Junkyu masih dalam mode terkejut hanya bisa mengerjabkan matanya beberapa kali tanpa mengeluarkan sepatah katapun.

“Baik, Sir.”

Gadis bernama Somi itu membungkukkan tubuhnya lalu berbalik pergi meninggalkan ruangan.

“Setelah kau mendapatkan jadwalku, pastikan kau pelajari dan amati baik-baik. Aku tidak suka keterlambatan.”

Melihat Junkyu yang hanya diam saja seraya menatap kearahnya dengan pandangan bertanya-tanya membuat Jihoon berdecih, “Kau mengerti tidak bocah?”

Junkyu memiringkan kepalanya sedikit lalu menggeleng, “T-tidak, Sir. Kenapa saya harus mempelajari jadwalmu?” Tanya Junkyu.

“Tentu saja karena kau akan ikut kemanapun aku pergi mulai sekarang.” Balas Jihoon enteng.

Junkyu seketika melotot selebar-lebarnya. Tunggu, ini tidak benar. Seharusnya dia hanya mengurus masalah kerjasama antara Pillatepark dan Artech. Kenapa sekarang malah menjadi asisten om-om Byuntae itu?!

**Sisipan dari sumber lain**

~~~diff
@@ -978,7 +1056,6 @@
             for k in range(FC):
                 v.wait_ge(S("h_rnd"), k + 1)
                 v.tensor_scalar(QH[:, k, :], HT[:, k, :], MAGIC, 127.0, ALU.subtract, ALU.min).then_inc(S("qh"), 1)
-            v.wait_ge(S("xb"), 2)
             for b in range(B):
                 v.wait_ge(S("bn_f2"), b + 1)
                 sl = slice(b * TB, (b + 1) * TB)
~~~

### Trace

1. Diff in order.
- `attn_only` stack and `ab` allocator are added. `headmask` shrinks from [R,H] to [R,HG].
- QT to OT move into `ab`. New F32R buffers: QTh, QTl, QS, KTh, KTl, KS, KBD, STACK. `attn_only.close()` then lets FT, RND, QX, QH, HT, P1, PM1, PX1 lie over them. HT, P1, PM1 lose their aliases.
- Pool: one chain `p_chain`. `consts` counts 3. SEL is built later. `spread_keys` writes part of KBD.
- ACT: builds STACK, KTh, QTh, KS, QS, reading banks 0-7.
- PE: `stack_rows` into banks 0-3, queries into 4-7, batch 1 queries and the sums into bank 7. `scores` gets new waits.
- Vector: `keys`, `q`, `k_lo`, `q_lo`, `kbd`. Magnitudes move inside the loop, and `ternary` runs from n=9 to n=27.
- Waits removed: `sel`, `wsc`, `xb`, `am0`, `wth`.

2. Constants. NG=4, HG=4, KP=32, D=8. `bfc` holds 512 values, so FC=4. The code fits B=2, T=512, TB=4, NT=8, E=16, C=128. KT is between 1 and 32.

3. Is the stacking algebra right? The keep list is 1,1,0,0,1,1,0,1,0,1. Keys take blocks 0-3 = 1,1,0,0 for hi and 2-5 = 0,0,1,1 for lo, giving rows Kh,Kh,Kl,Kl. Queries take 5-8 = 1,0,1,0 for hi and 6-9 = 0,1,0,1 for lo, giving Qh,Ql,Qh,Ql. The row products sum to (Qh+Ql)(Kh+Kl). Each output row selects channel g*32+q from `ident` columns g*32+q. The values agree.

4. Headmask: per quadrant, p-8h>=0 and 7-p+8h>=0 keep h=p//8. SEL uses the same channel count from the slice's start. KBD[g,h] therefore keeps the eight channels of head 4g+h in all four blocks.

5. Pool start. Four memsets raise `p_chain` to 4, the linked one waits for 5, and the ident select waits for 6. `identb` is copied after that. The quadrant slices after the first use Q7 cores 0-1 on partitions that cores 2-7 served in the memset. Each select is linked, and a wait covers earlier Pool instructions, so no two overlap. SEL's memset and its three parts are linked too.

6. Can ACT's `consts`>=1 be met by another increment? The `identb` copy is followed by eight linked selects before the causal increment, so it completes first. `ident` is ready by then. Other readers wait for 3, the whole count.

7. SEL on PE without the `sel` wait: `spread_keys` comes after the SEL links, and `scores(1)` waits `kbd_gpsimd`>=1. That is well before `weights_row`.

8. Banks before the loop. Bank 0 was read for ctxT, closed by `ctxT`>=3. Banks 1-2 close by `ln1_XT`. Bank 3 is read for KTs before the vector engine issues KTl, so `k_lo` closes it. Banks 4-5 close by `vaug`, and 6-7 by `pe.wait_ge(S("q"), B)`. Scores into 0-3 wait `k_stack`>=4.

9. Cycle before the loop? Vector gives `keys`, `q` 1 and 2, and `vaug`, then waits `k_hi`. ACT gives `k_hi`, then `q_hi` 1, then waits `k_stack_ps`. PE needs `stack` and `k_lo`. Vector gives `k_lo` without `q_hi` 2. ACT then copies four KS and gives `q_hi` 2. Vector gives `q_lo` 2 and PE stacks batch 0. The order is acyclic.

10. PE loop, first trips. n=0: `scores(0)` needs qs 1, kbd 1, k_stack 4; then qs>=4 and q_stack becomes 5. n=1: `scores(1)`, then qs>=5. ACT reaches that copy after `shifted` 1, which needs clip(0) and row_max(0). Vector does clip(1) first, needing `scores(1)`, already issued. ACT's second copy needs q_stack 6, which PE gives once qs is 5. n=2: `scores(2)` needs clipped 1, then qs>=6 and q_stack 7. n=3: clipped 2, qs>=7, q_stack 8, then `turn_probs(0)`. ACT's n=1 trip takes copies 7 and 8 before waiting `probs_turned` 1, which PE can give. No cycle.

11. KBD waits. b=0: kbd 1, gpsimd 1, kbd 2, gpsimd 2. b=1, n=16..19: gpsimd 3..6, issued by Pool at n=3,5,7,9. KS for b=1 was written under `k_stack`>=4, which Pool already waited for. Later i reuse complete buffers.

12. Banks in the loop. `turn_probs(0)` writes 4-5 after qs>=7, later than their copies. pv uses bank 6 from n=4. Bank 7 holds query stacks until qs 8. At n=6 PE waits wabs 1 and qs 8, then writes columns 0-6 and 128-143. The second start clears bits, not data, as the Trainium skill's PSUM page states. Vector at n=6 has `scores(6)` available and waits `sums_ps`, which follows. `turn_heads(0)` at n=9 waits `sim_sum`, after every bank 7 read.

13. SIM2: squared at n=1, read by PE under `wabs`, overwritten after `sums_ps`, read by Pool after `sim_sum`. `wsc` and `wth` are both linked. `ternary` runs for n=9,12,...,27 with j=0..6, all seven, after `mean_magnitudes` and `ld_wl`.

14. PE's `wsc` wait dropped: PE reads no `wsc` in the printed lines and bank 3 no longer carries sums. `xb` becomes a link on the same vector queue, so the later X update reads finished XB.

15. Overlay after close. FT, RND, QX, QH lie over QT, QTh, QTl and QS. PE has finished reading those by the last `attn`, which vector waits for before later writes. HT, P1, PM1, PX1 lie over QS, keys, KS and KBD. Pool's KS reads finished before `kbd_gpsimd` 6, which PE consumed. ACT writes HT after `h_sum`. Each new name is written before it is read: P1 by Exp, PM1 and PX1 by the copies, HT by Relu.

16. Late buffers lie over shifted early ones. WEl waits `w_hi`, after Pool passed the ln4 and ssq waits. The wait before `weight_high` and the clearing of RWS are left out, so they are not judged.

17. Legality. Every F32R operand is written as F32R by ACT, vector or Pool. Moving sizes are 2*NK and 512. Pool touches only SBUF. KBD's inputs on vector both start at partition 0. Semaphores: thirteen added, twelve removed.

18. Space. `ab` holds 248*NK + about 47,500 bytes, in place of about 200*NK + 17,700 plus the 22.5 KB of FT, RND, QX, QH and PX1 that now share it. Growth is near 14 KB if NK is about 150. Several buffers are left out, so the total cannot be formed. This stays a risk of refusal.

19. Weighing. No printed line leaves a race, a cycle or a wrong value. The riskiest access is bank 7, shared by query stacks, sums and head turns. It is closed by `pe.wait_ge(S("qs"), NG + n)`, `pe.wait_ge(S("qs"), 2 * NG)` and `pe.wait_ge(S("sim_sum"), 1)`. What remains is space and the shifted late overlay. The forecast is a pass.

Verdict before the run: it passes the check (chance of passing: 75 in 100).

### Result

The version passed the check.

“Tunggu!” Junkyu berdiri dan menatap Jihoon dengan tatapan protes, “Saya berada disini untuk mengurusi kerja sama antara Pillatepark dan Artech?”

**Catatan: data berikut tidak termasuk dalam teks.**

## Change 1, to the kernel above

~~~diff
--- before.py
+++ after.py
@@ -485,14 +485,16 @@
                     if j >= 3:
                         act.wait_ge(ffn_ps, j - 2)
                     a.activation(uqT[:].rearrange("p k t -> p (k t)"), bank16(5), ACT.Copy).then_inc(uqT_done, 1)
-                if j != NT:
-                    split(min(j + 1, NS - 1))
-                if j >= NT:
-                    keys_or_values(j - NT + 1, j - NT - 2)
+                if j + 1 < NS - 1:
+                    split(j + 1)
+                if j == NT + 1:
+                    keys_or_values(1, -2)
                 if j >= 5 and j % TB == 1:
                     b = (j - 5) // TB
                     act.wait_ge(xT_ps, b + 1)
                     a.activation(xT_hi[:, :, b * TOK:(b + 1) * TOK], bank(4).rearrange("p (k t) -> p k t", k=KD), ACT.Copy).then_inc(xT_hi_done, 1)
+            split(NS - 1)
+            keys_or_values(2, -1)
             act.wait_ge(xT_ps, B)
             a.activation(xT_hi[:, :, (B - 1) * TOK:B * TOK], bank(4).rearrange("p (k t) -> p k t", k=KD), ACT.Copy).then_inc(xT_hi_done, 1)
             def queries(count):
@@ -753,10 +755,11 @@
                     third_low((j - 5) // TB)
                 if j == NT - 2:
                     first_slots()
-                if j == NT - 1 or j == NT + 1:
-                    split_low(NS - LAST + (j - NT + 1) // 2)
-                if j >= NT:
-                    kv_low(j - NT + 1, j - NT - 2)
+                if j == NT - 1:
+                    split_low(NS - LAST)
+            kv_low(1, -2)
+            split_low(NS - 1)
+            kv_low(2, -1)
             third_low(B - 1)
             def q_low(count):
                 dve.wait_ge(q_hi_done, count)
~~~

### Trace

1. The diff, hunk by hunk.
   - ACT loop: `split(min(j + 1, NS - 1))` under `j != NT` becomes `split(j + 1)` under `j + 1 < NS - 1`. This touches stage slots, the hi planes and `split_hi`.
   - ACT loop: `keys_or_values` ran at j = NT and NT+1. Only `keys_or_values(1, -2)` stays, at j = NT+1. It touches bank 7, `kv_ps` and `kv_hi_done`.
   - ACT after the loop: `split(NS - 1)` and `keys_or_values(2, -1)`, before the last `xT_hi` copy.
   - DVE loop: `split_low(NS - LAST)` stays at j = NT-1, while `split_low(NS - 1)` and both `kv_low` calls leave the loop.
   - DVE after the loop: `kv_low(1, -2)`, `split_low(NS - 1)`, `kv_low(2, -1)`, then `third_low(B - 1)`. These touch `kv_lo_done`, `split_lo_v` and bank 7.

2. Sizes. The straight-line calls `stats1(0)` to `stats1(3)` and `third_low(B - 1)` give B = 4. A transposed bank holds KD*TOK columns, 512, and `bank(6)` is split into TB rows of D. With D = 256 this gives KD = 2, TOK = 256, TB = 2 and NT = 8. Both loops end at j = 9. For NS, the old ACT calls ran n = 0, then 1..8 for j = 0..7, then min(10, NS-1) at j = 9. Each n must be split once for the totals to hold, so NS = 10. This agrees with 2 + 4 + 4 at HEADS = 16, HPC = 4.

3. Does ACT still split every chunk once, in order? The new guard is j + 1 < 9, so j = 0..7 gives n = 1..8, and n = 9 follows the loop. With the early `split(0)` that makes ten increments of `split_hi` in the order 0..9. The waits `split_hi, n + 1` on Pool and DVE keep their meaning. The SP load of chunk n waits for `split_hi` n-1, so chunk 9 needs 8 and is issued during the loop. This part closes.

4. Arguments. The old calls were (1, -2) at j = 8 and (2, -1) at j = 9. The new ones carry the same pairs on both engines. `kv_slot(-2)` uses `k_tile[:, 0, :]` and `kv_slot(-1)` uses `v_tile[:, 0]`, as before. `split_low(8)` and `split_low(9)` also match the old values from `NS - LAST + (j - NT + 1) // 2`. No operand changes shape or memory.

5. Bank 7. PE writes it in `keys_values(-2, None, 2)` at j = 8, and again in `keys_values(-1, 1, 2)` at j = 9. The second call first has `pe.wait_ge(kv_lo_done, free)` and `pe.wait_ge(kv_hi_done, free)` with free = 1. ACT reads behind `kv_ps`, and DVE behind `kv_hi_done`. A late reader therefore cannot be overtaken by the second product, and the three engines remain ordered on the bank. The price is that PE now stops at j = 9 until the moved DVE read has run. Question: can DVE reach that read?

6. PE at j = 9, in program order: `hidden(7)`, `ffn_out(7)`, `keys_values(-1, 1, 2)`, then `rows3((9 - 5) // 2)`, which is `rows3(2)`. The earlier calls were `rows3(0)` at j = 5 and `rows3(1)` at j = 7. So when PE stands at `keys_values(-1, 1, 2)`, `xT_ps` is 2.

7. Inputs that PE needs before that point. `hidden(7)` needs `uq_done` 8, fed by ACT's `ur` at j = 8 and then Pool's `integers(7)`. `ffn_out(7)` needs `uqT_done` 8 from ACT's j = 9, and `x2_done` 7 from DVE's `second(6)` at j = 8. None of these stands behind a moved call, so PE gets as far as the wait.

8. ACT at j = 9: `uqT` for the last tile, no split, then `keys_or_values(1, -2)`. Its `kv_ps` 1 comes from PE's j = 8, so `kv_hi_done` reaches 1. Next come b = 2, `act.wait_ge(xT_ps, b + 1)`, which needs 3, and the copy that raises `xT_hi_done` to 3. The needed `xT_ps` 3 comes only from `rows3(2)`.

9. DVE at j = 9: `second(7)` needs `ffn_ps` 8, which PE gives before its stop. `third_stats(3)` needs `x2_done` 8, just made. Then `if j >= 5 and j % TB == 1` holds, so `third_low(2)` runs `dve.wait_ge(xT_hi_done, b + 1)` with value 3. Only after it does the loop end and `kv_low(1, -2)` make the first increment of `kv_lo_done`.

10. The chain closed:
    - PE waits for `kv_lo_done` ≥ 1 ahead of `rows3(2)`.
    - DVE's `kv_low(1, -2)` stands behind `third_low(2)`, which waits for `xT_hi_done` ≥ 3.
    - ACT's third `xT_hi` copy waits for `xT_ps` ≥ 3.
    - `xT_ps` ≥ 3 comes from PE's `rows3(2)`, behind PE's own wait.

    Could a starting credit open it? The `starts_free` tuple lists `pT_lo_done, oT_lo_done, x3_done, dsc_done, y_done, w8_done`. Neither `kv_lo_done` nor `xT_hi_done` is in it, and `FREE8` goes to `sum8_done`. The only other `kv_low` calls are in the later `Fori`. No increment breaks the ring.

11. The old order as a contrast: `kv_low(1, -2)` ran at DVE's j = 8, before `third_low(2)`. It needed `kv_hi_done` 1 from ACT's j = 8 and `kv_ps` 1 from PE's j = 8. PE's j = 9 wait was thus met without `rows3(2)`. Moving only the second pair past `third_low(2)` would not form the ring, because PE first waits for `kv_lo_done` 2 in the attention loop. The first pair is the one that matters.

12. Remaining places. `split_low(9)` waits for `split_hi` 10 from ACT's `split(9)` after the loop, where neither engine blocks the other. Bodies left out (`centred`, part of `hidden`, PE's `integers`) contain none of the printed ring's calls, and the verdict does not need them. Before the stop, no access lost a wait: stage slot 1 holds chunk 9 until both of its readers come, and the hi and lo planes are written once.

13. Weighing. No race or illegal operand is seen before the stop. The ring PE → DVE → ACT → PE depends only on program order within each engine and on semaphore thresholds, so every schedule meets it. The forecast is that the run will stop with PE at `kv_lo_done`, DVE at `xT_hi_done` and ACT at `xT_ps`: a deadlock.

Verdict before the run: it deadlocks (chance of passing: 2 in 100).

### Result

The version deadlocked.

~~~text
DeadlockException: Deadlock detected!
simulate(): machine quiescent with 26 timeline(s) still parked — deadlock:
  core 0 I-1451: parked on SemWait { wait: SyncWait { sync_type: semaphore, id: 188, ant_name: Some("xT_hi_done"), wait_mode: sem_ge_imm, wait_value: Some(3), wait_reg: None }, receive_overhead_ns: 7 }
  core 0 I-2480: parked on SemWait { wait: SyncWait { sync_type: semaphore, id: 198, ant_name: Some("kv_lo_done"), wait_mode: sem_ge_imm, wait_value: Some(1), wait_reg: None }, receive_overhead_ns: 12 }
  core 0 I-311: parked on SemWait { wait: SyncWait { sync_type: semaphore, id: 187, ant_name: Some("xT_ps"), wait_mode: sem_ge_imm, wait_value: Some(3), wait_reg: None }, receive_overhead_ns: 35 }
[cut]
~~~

“Yah, tentu. Itu juga pekerjaanmu. “

“Lalu apa maksudnya ini, Sir?” Pekik Junkyu.

Jihoon menghendikkan bahunya singkat, “Bukannya Bos-mu bilang kalau kau akan bekerja langsung dibawahku?”

Junkyu mengangguk.

Satu detik.

Dua detik.

Tiga detik.

“JADI MAKSUDNYA SAYA MENJADI ASISTENMU, SIR?!”

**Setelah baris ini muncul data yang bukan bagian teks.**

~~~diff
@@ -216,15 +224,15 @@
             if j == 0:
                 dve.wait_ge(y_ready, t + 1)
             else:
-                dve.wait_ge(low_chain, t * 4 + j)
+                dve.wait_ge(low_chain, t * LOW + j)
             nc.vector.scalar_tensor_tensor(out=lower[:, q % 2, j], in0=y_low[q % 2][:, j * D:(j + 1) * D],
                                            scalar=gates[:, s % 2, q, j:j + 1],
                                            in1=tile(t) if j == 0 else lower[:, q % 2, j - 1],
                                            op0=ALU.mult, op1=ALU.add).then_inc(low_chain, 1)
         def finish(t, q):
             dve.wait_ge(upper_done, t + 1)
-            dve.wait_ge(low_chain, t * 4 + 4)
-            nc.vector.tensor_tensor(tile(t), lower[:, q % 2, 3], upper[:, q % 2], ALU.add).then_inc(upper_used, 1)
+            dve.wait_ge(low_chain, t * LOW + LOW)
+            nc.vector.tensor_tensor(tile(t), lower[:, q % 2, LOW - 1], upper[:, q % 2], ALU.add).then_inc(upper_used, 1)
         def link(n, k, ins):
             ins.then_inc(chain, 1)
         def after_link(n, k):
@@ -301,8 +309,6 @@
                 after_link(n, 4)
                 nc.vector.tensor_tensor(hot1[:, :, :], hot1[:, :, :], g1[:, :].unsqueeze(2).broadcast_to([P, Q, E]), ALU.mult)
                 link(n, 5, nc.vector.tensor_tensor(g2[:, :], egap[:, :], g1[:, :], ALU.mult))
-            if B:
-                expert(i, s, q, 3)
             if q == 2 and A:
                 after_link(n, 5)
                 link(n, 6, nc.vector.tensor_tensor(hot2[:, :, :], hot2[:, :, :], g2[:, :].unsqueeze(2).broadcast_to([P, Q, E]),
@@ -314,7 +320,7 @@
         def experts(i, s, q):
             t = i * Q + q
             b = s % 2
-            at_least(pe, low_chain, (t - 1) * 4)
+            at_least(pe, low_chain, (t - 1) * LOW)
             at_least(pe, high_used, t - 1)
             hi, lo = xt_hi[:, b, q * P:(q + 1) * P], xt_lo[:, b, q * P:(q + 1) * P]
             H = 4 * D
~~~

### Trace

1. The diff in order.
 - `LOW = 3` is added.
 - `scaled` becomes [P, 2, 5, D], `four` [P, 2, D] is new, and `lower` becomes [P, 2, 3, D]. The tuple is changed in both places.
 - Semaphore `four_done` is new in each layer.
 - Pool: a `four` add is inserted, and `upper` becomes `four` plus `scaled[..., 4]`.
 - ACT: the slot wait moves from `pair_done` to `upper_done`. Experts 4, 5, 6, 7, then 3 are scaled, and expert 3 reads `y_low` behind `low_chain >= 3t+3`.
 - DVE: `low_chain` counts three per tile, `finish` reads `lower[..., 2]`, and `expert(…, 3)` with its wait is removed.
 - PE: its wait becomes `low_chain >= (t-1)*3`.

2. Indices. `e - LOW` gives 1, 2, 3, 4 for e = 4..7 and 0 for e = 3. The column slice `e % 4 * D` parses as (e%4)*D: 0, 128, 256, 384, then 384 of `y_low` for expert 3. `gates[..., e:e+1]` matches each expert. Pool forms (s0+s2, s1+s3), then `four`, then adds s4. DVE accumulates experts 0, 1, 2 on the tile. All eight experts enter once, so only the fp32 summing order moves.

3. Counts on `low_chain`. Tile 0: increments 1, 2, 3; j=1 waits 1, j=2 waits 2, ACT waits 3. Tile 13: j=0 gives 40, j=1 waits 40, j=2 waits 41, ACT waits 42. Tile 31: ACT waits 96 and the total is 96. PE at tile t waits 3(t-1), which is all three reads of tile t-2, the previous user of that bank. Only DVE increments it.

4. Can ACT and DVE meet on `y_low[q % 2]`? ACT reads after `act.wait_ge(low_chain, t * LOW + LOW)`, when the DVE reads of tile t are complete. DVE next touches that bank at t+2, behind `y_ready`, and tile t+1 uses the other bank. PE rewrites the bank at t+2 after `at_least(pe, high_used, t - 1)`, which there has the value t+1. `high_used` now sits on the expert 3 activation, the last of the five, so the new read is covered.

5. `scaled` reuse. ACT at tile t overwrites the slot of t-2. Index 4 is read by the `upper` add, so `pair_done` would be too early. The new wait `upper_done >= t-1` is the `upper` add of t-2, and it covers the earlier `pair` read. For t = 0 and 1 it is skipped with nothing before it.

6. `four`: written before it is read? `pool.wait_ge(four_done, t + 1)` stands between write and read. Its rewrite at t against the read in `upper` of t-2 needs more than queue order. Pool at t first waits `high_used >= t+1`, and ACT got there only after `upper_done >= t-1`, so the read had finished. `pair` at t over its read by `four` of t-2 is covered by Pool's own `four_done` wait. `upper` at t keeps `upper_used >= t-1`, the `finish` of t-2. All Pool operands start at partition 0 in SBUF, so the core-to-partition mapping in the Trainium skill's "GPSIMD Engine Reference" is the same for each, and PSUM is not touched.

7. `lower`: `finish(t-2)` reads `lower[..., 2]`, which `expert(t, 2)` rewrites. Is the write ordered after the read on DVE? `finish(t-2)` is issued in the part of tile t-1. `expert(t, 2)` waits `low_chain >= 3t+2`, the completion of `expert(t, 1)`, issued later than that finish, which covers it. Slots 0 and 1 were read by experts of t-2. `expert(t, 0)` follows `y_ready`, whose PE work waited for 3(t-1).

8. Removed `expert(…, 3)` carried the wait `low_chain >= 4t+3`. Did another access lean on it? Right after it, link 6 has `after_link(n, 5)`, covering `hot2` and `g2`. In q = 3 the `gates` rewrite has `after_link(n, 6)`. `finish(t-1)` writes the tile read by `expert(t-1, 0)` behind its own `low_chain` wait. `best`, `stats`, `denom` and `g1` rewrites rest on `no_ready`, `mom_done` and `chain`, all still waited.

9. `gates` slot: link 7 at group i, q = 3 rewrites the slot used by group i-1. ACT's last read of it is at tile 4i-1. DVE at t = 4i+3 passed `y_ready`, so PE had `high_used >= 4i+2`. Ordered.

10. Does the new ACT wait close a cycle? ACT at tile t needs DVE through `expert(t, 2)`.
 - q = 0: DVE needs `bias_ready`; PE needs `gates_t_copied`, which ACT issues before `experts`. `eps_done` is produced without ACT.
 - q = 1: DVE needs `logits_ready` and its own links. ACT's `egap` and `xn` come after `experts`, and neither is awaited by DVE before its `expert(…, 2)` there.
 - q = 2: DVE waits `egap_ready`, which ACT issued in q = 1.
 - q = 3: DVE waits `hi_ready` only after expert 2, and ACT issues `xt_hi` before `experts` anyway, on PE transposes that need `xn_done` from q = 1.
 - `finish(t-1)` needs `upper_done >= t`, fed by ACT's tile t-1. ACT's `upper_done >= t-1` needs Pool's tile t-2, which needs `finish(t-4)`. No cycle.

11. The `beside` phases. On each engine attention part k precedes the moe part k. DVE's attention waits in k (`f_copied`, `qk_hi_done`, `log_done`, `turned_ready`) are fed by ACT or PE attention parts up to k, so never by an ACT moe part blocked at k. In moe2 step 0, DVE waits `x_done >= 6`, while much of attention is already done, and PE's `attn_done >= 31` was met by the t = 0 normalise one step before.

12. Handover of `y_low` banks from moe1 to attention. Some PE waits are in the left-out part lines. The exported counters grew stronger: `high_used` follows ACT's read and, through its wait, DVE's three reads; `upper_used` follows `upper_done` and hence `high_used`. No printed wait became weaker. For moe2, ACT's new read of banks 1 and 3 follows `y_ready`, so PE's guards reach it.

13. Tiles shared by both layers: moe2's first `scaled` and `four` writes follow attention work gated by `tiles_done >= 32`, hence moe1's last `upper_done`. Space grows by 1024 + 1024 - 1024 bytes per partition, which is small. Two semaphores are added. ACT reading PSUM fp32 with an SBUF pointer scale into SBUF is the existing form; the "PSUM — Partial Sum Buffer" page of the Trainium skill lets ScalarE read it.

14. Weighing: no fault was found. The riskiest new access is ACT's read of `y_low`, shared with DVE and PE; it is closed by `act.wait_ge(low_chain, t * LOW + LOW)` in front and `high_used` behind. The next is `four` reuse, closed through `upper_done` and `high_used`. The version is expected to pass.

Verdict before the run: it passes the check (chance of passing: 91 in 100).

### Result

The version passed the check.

“Ya. Benar sekali.” Jihoon bangkit berdiri lalu berjalan menghampiri Junkyu.

Melihat Jihoon mendekat, alarm bahaya di kepala Junkyu langsung berbunyi nyaring. Dengan perlahan Junkyu memundurkan langkahnya setiap kali Jihoon memangkas jarak diantara mereka.

Junkyu terus mundur sampai tubuhnya membentur tembok.

“Ugh!”

Jihoon berhenti tepat beberapa inchi dari tubuh Junkyu. Dari jarak sedekat itu, Junkyu bisa melihat ketampanan Jihoon serta aroma menthol yang begitu dingin dan kuat.

Jihoon menatap kearah ID card yang menggantung di leher Junkyu.

“Kau tidak membutuhkan ini sementara waktu.” Jihoon melepas ID Card dari Junkyu dengan sekali tarik. Membuat mata Junkyu melebar.

“Sir!”

Degupan jantung Junkyu semakin menggila saat tubuh tegap Jihoon hampir menempel padanya.

“J-jangan!”

“Jangan?” Memasang wajah bosan, Jihoon mengelus pipi kanan Junkyu dengan gerakan lambat, “Memangnya apa yang akan aku lakukan padamu?”

“Tidak! Saya-”

“Apa, hm?”

Tangan Jihoon turun ke leher jenjang Junkyu, meraba pelan membuat bulu kuduk Junkyu meremang.

“Saya masih normal, Sir!”

Jihoon tidak bisa menahan tawanya saat mendengar perkataa Junkyu, “Well... kau kira aku tidak normal? Begitu?”

Tangan Jihoon kini bergerak melepas dasi yang bertengger manis pada Leher Junkyu, lalu melepas tiga kancing teratas.

Syok, tak berkutik. Mimpi buruknya akan terulang kembali.

Jihoon memajukan wajahnya lalu membenamkannya pada ceruk leher Junkyu.

Jilat, hisap, kulum. Junkyu hilang akal.

Tubuhnya lemas tapi gemetar seperti parutan kelapa.

“Akh! Hentikan, Sir!”

Junkyu mencoba mendorong Jihoon, tapi dibalas dengan gigitan kuat pada sisi tengkuknya.

Junkyu menjerit tertahan.

Jihoon mengangkat wajahnya, lalu berdecih melihat wajah Junkyu yang memerah dan penuh keringat. “Lihatlah bagaimana wajahmu sekarang bocah normal. Baru ku hisap lehermu, belum belalai gajah kecilmu yang kuhisap.” Ucap Jihoon dengan nada suara mencibir

Nafas Junkyu terengah, membuat yang lebih tua tersenyum sinis.

Jihoon mendekatkan wajahnya pada telinga Junkyu, menjilat pelan lalu berbisik, “Camkan, sekarang kau bukan karyawan Artech lagi. Tapi Pillatepark Corporation. Mengerti kau, bocah?”